Elle lui avoue aussi le piège du surplomb qui la guette : pour ma part, je connais le risque que la joie de vivre subjective projette involontairement son image sur ce qui lui fait face. Elle n’est pas indemne d’une tache aveugle mais perçoit la prégnance de l’obscurité du narcissisme primaire. Laisse Tout advenir : Beauté et Horreur.

Par nécessité créatrice et avec confiance, le poète choisit de faire un retour sur lui-même. Il convoque l’ange et va à la rencontre de ses monstres : c’est nous les véritables réveilleurs de nos monstres auxquels nous ne sommes pas assez opposés pour devenir leurs vainqueurs. Comme l’art, l’analyse nous fait quitter les rives stables pour plonger dans l’obscurité où germe le fruit et vivre des transformations-différenciations silencieuses, sans pouvoir nous rappeler l’instant même où se faisait cette inconcevable réconciliation (pont à peine courbé qui relie le terrible au tendre !…).

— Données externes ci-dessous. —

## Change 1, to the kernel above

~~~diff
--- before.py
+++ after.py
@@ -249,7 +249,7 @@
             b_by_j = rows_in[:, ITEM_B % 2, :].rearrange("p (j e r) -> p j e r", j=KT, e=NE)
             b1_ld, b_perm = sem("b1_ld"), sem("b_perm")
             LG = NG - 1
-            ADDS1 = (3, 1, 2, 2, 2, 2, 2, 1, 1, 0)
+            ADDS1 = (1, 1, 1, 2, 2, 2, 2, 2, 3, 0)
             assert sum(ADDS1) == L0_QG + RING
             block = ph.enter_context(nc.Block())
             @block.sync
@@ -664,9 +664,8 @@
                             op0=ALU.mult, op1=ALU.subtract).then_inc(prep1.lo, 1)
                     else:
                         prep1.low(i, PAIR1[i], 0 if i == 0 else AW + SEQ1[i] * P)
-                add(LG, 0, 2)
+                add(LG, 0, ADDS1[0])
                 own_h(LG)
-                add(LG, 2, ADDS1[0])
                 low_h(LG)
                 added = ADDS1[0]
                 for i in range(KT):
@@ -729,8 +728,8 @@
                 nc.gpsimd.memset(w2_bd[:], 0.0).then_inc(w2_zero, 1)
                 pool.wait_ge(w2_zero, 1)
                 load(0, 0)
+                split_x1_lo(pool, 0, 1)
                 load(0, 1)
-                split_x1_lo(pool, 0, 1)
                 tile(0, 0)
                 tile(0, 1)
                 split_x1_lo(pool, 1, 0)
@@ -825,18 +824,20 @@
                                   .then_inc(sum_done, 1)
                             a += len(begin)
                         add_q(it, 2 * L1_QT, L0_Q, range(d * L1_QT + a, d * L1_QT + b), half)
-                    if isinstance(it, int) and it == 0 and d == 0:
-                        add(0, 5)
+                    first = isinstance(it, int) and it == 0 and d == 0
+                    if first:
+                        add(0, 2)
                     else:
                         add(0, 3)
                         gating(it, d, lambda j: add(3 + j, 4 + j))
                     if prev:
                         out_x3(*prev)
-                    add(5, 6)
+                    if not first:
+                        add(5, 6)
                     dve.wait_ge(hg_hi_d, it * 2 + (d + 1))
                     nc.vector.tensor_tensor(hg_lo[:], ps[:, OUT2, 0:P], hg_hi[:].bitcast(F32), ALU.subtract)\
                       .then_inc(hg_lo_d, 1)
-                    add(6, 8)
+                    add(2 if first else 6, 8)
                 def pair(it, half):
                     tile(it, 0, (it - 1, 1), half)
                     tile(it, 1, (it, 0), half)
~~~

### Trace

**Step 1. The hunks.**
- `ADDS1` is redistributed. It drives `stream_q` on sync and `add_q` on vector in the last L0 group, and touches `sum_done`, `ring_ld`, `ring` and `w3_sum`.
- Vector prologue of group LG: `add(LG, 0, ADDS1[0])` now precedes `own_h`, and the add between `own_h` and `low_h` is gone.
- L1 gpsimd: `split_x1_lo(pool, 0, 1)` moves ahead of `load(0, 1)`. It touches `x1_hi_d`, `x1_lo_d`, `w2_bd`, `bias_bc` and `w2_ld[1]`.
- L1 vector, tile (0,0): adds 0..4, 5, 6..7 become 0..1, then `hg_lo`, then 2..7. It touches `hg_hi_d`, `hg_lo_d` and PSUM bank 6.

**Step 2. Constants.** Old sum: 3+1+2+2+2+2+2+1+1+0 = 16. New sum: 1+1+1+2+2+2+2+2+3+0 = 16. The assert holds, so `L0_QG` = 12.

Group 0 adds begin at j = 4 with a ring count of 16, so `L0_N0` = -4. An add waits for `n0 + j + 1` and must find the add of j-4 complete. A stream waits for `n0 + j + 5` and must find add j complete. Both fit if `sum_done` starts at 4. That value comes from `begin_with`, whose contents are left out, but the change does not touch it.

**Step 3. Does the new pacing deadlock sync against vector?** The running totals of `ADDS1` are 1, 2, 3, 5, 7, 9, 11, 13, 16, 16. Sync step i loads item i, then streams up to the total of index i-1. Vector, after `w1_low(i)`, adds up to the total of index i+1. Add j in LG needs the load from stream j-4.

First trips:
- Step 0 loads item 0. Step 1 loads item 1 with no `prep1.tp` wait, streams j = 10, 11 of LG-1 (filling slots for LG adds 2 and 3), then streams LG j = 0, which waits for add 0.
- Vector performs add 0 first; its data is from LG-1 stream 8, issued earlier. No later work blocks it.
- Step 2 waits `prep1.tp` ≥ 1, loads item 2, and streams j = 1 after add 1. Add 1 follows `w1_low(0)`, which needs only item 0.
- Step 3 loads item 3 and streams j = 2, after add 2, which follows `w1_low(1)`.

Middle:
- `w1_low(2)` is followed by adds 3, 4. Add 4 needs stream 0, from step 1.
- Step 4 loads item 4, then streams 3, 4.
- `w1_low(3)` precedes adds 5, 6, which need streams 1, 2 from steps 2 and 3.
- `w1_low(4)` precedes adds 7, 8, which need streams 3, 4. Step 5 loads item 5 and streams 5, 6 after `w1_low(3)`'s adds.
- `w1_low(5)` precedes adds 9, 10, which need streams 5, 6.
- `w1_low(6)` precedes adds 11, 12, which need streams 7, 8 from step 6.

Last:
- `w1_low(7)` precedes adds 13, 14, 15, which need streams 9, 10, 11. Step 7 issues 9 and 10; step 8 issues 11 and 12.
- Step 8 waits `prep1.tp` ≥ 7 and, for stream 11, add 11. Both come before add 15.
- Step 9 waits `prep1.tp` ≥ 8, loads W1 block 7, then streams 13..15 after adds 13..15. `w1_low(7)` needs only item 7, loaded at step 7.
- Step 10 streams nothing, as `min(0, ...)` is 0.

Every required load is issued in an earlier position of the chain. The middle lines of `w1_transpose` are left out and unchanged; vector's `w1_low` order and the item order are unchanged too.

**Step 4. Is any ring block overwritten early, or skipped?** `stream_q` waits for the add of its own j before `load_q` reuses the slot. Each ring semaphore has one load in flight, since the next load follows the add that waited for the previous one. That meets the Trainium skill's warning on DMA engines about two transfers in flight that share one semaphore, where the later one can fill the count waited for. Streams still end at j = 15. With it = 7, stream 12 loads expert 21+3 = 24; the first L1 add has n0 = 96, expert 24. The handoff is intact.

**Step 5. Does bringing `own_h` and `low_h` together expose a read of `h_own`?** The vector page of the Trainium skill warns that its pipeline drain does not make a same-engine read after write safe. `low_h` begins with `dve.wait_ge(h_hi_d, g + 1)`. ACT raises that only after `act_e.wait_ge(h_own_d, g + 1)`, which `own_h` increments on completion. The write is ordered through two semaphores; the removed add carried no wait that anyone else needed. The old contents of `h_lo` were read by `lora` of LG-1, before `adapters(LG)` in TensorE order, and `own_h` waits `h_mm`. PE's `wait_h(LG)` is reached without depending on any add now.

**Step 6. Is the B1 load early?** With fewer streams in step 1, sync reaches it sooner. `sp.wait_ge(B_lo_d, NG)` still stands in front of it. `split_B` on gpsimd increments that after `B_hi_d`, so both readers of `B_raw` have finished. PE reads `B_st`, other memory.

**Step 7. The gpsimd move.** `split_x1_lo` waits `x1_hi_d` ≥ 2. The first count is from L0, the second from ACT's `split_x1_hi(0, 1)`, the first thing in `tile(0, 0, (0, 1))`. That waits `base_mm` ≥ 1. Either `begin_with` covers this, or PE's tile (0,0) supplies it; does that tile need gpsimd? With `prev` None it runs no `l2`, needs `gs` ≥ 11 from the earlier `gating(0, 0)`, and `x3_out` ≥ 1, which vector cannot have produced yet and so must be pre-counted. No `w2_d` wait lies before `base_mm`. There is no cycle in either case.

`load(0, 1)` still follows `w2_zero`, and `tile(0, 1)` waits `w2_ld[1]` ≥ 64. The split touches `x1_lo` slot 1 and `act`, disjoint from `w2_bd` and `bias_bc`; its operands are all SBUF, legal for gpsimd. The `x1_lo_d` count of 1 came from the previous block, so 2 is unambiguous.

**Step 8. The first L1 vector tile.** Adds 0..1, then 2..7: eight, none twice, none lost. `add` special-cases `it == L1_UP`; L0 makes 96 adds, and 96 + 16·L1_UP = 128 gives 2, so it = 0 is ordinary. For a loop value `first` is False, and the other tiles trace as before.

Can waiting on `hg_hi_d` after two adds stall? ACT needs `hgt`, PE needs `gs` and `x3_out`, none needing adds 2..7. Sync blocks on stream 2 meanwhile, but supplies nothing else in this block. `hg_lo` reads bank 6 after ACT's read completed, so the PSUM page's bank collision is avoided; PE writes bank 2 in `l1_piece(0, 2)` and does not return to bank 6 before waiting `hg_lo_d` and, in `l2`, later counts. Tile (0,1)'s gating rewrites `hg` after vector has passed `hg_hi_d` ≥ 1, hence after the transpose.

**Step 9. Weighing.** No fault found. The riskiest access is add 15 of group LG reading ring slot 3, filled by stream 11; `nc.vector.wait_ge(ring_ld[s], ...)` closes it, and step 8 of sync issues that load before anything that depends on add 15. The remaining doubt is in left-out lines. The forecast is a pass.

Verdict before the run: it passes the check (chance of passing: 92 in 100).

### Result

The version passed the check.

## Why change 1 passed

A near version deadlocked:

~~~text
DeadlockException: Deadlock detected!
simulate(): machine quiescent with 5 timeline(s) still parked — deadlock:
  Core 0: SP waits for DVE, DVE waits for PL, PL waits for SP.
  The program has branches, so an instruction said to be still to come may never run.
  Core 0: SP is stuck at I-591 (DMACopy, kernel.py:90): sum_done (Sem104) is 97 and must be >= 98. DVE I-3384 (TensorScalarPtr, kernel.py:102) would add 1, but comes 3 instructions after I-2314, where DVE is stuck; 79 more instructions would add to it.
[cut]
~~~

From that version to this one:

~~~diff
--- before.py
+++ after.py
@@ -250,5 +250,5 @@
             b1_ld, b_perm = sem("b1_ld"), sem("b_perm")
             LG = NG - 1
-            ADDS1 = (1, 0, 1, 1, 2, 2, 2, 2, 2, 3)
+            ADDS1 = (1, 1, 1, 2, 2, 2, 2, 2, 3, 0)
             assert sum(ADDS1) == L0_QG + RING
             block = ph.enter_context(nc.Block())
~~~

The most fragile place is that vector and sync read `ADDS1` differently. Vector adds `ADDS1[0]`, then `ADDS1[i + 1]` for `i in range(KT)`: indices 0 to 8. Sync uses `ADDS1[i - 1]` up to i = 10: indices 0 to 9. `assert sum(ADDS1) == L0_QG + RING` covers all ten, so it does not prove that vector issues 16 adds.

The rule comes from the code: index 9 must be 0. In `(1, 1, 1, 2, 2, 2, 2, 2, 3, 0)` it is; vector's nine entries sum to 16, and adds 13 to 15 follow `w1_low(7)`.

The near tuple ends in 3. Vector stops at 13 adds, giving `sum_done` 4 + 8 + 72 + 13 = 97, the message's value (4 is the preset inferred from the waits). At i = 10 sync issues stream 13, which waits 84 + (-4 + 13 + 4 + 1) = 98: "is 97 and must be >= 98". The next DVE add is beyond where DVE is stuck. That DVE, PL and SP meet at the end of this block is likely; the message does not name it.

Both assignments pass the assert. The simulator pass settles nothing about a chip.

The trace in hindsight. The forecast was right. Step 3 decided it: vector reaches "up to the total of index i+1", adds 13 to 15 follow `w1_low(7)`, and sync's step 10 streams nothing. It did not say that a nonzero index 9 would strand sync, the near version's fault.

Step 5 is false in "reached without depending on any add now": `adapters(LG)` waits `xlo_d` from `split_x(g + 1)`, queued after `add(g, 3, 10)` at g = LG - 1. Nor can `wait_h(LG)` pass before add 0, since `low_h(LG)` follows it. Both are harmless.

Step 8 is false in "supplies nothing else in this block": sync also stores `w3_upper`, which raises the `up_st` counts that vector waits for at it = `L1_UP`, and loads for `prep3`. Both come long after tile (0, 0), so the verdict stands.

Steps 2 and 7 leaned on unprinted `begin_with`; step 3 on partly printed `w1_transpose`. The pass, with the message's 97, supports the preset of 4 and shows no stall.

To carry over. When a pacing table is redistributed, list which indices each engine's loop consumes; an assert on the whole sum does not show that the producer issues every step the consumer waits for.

Le poète fait résonner son appel : et qui, si je criais, m’entendrait donc ? Puis cet aveu : ce qui enfin nous sauve, / c’est d’être sans abri et enfin cette jubilation d’avoir donné forme à ses visions : Songe ! J’ai pu surmonter jusque-là (…) tout ce qui était en moi fibre, tissu, bâti, a craqué, plié. Et il remet ses Elégies de Duino entre les mains de Lou Andreas-Salomé avec une gratitude sans cesse répétée : Merci ; d’avoir été là, et de façon si proche, si pleine, si confiante ! Et pour signifier la mutualité non symétrique mais réellement vécue, elle lui dit : tu m’as fait cadeau d’un morceau de vie et j’en avais besoin plus ardemment encore que tu ne l’imagines.

7. Après presque 30 ans d’appartenance mutuelle, profondément intime , Rainer Maria Rilke termine, quelques jours avant de mourir, sa dernière lettre à Lou par ces mots écrits en russe : Прошай, Дорогая моя, Adieu, ma chérie, Ton Rainer.
Elle débute sa biographie par le constat que toute relation humaine tient à la force que nous lui consacrons.